C’est le scrutin auquel les Français sont le plus attachés : les élections municipales vont avoir lieu dimanche. Le Monde a fait les comptes : « lors du premier tour, pas moins de 904 042 candidats, répartis entre 50 478 listes, s’affronteront pour s’occuper du destin des 34 875 communes françaises. Seuls 68 villages, tous de moins de 1300 habitants, se retrouvent sans candidats ».
Alors, « au cœur d’une année 2026 percutée par des guerres et des chocs géopolitiques, noyée dans une actualité politique nationale rythmée par les invectives et les polémiques alimentées par les réseaux sociaux, ces élections municipales sont une respiration démocratique nécessaire, s’exclame le quotidien du soir. (…) Malgré la défiance et le déclinisme qui plombent la France depuis, au moins, le milieu des années 80, la vie politique locale est toujours dynamique ».
Des « dangers pour la République… »
La Croix revient sur le débat politique national de ces dernières semaines qui a largement pollué la compagne de ce scrutin local : « alors que notre pays a été secoué par de vifs débats sur la violence politique, après le lynchage et la mort du militant d’extrême droite Quentin Deranque, il faut se garder des équivalences fallacieuses, affirme le quotidien catholique. De ce point de vue, il faut résister à la tentation d’apposer un signe "égal" entre LFI, La France insoumise, et le RN, le Rassemblement national, tous deux situés aux extrêmes de notre échiquier politique. Ils sont chacun à leur manière un danger pour la République, s’exclame La Croix. L’un est un parti fondé par d’anciens SS, dont les dirigeants actuels, liés à une même dynastie familiale au sein de laquelle les membres ont été condamnés à maintes reprises par la justice, n’ont jamais eu un mot pour regretter leur passé. L’autre est un groupe fondé sur le culte d’un chef, dont la stratégie est de "tout conflictualiser". Un homme dont il ne faut pas oublier la tirade de 2018 – "La République, c’est moi !" —, alors que la justice avait ordonné de perquisitionner ses locaux, mais aussi sa remise en cause permanente du contre-pouvoir que constitue la presse ».

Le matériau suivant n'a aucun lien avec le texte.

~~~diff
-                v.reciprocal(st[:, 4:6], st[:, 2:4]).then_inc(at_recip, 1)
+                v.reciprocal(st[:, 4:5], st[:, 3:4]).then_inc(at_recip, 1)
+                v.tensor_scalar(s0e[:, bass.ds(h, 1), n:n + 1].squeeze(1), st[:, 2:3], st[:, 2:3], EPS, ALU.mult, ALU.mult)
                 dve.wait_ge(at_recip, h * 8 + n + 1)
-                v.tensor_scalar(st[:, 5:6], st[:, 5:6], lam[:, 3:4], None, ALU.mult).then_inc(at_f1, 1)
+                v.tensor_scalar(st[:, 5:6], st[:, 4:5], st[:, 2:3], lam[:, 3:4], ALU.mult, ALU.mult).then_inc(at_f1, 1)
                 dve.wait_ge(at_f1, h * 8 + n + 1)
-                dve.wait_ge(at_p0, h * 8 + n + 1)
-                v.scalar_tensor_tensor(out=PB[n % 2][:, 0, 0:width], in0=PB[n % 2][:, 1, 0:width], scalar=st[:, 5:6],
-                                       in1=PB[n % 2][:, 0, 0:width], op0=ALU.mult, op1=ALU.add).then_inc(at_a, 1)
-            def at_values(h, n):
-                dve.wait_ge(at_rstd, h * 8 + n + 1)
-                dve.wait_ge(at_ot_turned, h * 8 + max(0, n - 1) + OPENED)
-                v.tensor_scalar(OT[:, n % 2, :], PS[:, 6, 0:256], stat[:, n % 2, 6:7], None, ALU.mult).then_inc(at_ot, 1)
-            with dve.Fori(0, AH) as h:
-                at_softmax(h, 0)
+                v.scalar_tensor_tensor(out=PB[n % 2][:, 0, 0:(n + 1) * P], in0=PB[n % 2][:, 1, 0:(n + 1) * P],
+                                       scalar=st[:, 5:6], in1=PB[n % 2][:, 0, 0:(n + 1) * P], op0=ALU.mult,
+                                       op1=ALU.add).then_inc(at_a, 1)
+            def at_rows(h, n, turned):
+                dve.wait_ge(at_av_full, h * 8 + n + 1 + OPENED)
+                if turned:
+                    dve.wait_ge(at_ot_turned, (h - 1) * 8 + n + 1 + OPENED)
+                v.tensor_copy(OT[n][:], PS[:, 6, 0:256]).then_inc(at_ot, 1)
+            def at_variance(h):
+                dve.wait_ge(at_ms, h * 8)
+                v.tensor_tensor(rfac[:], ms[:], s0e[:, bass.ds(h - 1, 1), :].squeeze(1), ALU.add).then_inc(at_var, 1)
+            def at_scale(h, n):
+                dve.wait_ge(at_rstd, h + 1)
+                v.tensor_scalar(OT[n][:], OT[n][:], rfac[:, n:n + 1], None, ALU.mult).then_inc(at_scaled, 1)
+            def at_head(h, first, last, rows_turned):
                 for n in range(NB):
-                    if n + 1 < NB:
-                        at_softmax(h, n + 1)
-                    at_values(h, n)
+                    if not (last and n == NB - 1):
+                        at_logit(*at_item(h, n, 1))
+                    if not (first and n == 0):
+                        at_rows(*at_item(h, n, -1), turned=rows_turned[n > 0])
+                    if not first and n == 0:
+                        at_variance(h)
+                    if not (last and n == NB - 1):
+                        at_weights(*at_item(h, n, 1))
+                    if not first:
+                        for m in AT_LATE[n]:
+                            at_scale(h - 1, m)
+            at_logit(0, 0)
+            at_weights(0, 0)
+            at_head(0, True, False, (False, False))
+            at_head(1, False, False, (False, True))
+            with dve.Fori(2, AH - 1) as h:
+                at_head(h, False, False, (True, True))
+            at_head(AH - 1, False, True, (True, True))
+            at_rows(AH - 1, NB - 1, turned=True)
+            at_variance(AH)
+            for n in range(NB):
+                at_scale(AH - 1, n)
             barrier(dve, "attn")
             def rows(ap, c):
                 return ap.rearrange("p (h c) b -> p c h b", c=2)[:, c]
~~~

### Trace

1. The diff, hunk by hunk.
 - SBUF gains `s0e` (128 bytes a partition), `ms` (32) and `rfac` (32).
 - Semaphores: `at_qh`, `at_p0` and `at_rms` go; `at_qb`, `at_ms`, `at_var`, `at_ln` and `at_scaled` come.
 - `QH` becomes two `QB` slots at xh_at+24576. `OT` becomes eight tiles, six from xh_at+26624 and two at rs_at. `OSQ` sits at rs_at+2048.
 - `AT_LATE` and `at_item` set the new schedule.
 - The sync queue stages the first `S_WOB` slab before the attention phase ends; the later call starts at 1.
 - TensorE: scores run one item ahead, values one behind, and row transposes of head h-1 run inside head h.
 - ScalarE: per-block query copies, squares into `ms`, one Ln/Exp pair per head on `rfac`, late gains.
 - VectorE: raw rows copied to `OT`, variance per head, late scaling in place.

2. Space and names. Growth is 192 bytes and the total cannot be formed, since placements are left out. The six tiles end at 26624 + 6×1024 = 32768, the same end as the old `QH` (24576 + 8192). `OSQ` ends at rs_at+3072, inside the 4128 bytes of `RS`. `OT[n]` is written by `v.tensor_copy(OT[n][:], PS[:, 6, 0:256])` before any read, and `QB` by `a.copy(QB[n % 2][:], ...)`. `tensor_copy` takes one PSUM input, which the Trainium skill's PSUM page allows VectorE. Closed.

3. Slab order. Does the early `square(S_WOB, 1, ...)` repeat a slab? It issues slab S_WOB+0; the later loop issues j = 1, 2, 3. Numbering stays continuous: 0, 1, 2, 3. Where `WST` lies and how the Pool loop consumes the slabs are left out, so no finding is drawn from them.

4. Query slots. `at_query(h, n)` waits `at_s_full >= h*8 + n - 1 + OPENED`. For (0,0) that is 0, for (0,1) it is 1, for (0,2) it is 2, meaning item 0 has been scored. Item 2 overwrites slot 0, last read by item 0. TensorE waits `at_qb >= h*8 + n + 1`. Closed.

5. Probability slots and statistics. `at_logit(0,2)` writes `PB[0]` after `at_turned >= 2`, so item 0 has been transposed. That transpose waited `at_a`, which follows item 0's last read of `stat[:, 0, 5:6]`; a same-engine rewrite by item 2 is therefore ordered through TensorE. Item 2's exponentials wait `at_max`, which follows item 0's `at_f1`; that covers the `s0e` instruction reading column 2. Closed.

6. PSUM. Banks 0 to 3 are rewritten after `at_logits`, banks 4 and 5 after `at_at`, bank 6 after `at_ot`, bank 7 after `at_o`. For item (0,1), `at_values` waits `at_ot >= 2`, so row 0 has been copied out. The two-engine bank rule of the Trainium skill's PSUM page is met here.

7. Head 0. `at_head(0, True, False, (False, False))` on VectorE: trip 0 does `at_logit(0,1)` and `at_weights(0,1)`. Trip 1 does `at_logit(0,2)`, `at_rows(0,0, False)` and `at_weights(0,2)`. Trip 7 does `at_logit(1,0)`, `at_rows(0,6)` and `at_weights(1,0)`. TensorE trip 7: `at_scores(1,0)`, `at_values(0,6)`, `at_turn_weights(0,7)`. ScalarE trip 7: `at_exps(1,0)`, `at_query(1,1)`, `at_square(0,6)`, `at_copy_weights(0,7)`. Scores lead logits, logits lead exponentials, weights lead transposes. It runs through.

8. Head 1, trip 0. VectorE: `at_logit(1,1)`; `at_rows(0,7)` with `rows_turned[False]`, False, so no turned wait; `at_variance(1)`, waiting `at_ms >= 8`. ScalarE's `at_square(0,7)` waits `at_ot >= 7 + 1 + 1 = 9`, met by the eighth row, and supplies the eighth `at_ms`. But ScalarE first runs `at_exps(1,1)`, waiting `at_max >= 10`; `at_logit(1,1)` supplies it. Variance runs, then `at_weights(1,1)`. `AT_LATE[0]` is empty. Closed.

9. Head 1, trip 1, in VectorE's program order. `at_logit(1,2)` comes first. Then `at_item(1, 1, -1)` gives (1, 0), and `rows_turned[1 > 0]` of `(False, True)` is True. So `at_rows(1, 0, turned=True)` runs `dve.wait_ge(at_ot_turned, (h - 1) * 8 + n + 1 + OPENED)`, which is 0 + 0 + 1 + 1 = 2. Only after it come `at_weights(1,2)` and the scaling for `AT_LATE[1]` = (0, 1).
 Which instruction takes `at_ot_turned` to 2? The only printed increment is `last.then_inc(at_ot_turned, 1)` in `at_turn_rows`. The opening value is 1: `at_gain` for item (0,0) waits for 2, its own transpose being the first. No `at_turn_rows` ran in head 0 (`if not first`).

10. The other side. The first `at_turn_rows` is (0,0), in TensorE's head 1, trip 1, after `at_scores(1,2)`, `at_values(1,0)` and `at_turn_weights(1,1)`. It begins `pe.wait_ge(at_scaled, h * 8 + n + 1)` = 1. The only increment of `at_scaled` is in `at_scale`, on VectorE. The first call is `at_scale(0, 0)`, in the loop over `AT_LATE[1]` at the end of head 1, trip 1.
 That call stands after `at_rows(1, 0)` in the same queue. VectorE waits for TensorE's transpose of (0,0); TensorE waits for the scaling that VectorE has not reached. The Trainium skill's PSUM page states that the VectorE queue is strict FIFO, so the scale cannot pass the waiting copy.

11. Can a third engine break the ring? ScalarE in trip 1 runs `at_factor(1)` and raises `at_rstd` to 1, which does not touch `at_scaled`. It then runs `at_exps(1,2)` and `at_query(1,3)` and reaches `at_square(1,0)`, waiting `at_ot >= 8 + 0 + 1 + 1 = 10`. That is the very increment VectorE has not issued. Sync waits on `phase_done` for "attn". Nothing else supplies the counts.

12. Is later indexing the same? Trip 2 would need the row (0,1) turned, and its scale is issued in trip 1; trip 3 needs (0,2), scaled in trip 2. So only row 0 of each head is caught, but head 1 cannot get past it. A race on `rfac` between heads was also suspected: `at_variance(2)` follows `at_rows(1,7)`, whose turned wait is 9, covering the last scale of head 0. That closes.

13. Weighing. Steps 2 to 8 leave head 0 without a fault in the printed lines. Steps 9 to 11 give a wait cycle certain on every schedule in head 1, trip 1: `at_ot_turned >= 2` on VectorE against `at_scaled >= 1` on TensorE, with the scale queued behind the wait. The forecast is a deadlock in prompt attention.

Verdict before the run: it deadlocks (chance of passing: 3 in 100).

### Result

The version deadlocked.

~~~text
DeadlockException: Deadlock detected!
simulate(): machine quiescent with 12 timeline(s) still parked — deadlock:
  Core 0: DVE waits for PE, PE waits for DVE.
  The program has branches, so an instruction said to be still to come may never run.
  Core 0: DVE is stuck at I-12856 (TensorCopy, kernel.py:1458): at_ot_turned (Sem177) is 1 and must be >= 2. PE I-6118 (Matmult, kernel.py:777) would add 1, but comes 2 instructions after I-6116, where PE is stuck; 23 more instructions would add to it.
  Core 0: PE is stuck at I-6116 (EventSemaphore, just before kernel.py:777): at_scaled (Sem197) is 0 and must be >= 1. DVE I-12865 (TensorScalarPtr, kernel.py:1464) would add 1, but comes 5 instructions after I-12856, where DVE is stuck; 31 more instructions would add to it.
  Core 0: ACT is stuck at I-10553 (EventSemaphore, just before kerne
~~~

Et La Croix de conclure : « le RN et LFI ont chacun leur trajectoire et leur histoire. Il est de la responsabilité de chacun de nous de les pointer. Faire cela, c’est refuser le simplisme et continuer à penser ».
Le thème de l’insécurité repris par la gauche
Libération pour sa part s’intéresse à ces maires de gauche qui « assument désormais de ne pas laisser le thème de l’insécurité à la droite et à l’extrême droite. Effectifs de police municipale en hausse ou installation de la vidéosurveillance sont des mesures souvent revendiquées dans leurs bilans, à Nantes par exemple, ville dirigée par le PS ; à Bordeaux, dirigée par un écolo, et dans beaucoup d’autres municipalités. D’aucuns, pointe le journal, notamment du côté des insoumis, critiquent une horrible droitisation du discours de la gauche sur le sujet. Les plus nombreux préfèrent assumer de s’emparer d’une thématique qui concerne d’abord les classes populaires. De tenir compte aussi d’une évolution du narcotrafic difficile à nier. Tout en continuant, relève encore Libération, d’avoir les yeux ouverts sur l’absolue nécessité d’accompagner ces politiques de sécurité par de véritables politiques de prévention, d’accompagnement social, de financement du tissu associatif, et de lutte contre les amalgames d’une droite et d’une extrême droite toujours prisonnière de leurs clichés ».
Plus un plébiscite sur une personne qu’un vote d’adhésion à un parti…
Reste que dans la plupart des communes de France, la couleur politique des candidats importe peu… C’est ce que pointe Le Parisien qui s’appuie sur une étude publiée hier qui montre que « seulement 8 % des Français jugent important que le maire soit "de la même sensibilité politique" qu’eux. Dans le même temps, 64 % évoquent son honnêteté, 52 % le fait qu’il tienne ses promesses et 32 % qu’il connaisse bien ses dossiers. Le rapport au maire a changé, relève encore Le Parisien, et rend l’élection plus "directe", ressemblant de plus en plus à un plébiscite sur une personne qu’à un vote d’adhésion au programme d’un parti ».
Enfin, Le Figaro s’inquiète d’une certaine désaffection démocratique locale… En effet, remarque le journal, « dans 68 % des communes, une seule liste sera présente, et dans 25 %, deux seulement. Dès dimanche soir, donc, 93 % des communes connaîtront le nom de leur maire. L’élection sera jouée dès le premier tour, sans véritable affrontement de projets ni future opposition au conseil municipal. Autrement dit, pointe Le Figaro, la question n’est pas seulement de savoir si la démocratie locale attire encore des volontaires, mais si elle reste partout une démocratie de débat, de pluralisme et d’alternative ».